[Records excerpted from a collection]
================
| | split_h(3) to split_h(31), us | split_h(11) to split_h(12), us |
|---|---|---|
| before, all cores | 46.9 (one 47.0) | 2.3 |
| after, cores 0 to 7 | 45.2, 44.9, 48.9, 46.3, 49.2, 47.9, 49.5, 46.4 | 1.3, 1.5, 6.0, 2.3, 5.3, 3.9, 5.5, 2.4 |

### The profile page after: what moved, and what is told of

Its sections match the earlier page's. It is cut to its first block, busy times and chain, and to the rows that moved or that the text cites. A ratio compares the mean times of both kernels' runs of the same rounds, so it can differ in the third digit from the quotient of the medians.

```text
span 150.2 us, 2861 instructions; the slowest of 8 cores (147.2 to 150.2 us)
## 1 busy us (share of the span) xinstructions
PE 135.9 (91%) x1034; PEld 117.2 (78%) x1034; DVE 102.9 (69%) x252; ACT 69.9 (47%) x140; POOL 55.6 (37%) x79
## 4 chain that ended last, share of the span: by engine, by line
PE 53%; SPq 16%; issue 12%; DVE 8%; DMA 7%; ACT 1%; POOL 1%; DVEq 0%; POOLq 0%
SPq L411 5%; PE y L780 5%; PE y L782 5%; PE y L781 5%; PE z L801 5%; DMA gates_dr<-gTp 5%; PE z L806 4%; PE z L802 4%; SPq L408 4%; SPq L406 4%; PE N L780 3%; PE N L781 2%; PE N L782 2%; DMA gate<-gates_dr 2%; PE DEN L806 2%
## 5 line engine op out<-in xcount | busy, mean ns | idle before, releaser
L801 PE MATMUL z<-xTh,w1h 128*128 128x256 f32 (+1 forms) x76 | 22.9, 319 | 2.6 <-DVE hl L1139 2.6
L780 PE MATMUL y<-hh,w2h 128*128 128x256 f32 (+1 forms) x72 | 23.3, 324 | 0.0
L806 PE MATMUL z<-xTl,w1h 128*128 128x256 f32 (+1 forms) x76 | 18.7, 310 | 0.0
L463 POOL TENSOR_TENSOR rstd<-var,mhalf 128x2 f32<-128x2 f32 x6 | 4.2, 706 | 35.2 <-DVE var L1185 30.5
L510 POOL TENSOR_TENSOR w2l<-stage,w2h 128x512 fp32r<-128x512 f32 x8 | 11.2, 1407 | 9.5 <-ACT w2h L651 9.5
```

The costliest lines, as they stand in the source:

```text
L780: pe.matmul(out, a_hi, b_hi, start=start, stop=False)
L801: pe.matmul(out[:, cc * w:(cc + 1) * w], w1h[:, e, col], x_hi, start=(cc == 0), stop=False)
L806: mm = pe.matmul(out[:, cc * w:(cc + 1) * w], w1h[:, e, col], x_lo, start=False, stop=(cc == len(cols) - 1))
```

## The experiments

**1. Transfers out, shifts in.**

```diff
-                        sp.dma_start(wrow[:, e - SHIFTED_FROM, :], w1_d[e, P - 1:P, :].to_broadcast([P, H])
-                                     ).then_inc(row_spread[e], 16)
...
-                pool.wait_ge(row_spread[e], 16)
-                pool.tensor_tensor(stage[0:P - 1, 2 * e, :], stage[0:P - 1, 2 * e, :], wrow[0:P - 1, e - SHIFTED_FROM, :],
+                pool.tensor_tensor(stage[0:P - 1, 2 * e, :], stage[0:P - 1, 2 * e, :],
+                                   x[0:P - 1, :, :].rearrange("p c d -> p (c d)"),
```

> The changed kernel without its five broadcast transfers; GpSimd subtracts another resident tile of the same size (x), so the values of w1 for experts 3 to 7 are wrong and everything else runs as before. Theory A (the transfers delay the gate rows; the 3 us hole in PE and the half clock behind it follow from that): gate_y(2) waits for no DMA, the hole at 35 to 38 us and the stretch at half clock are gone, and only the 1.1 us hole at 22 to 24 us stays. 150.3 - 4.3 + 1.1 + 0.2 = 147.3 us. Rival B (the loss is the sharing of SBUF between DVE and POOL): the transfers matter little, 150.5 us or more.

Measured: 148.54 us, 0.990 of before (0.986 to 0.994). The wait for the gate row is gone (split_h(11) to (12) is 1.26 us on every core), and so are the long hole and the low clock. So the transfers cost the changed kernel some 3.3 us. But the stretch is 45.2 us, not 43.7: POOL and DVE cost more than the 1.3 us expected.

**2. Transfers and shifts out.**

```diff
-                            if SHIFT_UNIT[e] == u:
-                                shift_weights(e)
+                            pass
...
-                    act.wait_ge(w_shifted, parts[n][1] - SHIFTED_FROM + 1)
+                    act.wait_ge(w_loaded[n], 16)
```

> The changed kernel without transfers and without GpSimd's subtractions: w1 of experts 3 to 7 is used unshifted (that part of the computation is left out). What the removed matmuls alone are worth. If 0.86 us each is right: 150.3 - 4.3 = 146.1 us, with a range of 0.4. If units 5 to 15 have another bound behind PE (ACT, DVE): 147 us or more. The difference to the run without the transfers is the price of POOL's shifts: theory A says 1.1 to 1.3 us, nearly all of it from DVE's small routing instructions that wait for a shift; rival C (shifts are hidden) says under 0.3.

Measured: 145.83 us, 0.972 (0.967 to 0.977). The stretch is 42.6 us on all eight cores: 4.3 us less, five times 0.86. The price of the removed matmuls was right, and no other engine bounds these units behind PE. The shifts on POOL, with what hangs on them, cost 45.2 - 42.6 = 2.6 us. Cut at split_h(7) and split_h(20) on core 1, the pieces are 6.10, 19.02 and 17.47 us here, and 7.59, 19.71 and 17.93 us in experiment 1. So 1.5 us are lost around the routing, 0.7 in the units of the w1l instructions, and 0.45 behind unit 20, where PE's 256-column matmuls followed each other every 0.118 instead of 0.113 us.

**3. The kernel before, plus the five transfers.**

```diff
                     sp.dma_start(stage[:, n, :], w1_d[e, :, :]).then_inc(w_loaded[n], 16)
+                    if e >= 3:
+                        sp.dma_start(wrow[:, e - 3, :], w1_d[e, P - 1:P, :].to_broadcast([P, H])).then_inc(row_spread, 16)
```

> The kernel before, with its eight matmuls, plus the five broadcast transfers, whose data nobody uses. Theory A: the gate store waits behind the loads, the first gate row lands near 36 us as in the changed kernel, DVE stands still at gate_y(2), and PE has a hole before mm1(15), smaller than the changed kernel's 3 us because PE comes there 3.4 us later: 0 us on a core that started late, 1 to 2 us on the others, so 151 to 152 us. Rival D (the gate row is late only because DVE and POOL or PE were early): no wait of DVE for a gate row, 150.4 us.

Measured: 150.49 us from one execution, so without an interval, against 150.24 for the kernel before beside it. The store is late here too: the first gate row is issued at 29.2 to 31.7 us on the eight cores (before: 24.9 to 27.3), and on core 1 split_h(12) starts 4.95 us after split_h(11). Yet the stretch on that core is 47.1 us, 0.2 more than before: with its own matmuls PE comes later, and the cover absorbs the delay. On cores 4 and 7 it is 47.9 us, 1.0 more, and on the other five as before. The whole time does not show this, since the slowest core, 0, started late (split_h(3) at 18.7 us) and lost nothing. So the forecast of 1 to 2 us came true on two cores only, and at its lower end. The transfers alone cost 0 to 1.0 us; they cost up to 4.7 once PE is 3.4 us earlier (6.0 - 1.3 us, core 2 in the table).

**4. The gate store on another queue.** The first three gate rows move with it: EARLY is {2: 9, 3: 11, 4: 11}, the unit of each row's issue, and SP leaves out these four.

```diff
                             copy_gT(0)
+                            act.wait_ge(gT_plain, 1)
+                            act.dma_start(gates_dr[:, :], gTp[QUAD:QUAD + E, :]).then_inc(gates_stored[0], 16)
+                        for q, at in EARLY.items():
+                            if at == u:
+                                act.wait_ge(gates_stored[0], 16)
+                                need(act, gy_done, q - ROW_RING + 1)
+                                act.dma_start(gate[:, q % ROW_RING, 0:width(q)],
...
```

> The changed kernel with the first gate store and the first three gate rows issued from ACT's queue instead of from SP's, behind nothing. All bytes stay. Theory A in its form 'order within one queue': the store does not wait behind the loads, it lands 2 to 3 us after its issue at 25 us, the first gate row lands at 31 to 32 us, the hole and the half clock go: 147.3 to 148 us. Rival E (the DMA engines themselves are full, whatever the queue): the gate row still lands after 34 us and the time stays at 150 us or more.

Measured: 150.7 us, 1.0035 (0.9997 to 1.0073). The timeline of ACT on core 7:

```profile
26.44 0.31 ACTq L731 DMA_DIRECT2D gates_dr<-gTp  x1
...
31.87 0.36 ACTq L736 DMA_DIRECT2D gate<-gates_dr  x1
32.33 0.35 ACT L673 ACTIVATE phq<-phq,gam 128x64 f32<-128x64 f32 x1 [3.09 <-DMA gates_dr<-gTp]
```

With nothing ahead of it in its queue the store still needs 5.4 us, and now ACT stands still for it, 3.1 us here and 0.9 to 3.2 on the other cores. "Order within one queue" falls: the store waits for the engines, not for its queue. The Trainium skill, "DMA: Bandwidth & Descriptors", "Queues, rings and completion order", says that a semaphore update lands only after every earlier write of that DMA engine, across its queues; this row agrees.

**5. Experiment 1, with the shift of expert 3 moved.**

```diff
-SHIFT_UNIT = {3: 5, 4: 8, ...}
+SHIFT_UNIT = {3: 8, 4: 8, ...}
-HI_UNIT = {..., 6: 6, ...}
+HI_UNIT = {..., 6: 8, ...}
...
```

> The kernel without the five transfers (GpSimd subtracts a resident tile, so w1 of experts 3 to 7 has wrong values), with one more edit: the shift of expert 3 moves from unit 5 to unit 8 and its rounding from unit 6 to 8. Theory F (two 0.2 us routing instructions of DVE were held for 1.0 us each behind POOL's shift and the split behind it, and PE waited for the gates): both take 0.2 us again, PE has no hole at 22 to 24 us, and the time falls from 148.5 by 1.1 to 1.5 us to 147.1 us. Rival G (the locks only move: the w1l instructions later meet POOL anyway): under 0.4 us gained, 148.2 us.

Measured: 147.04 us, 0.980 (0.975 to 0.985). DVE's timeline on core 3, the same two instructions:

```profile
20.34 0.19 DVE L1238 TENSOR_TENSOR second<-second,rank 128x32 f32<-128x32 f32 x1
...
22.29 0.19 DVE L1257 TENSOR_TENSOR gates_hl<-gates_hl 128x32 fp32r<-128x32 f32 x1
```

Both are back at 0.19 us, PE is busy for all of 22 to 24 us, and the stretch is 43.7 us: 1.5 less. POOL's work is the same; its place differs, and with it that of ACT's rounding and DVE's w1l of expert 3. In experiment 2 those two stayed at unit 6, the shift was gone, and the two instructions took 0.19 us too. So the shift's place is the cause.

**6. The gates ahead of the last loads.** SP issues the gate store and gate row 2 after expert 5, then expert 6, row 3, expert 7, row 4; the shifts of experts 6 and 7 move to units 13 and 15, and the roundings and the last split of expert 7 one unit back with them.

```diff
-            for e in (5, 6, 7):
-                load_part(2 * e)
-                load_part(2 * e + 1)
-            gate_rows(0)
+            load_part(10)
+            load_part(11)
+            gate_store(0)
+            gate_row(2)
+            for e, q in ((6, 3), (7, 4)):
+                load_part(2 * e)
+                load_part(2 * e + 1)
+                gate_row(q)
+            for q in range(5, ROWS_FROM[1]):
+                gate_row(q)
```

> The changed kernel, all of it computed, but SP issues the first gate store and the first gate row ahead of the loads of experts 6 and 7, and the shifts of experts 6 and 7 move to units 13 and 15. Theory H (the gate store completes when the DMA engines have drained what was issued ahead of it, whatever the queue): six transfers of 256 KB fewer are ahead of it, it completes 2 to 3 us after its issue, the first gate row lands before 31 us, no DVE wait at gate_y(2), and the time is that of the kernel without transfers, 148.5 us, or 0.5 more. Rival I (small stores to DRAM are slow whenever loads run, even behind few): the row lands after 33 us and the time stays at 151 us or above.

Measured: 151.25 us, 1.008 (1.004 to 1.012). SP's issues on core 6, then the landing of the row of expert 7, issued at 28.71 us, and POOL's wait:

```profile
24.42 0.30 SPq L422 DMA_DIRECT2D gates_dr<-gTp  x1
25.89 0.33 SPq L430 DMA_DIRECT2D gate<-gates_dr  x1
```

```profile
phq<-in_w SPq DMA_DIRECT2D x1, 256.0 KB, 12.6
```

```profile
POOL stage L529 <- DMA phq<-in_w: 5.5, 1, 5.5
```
================
● **WORK ORDER**: Nothing but the lines with "mean" should be returned, copied from the entries above.

● **SOLUTION TO THE PROBLEM**:
Its sections match the earlier page's. It is cut to its first block, busy times and chain, and to the rows that moved or that the text cites. A ratio compares the mean times of both kernels' runs of the same rounds, so it can differ in the third digit from the quotient of the medians.
## 5 line engine op out<-in xcount | busy, mean ns | idle before, releaser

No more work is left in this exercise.